• Instructions to follow
Set down, exactly and in full, the line holding "x_rest = [(homes[:, b, 2:TPB, :], tokens[:, b, 2:TPB, :])" and all the lines after it until the listing ends, and nothing else.

· · ·

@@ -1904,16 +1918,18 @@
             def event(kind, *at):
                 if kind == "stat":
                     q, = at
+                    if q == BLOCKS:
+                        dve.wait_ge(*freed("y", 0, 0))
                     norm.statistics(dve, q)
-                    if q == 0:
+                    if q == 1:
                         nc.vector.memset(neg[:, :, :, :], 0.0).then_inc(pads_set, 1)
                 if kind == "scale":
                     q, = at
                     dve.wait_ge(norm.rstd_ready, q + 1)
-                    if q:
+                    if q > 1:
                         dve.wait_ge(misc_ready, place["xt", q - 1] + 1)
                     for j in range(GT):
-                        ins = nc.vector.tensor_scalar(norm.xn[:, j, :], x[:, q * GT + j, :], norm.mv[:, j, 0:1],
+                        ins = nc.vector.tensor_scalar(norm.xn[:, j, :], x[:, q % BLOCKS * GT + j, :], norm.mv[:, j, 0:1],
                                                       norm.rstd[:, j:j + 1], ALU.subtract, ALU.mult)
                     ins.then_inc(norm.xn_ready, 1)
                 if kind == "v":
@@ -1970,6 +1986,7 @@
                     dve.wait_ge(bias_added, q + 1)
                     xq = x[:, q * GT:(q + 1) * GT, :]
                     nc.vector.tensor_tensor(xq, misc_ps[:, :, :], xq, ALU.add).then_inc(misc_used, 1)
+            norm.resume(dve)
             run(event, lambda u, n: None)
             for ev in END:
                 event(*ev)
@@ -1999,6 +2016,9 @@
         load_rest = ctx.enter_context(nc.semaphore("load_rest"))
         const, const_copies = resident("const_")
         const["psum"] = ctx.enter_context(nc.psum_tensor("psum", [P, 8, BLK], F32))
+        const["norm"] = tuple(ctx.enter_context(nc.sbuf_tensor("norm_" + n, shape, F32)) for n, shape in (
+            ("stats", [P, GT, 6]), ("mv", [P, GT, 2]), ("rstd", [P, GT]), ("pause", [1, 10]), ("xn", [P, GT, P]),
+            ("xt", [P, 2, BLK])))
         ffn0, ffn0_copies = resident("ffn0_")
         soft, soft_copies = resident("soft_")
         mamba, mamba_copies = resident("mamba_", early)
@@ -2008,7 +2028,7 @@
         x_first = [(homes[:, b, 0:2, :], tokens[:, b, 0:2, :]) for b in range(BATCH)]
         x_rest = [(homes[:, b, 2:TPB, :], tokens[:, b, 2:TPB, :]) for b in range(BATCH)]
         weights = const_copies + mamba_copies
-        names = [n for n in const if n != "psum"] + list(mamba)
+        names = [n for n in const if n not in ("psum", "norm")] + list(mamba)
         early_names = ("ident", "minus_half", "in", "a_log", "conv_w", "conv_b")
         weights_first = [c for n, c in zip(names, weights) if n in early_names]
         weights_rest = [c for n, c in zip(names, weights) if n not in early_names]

· · ·

• Answer section
         x_rest = [(homes[:, b, 2:TPB, :], tokens[:, b, 2:TPB, :]) for b in range(BATCH)]
         weights = const_copies + mamba_copies
-        names = [n for n in const if n != "psum"] + list(mamba)
+        names = [n for n in const if n not in ("psum", "norm")] + list(mamba)
         early_names = ("ident", "minus_half", "in", "a_log", "conv_w", "conv_b")
         weights_first = [c for n, c in zip(names, weights) if n in early_names]
         weights_rest = [c for n, c in zip(names, weights) if n not in early_names]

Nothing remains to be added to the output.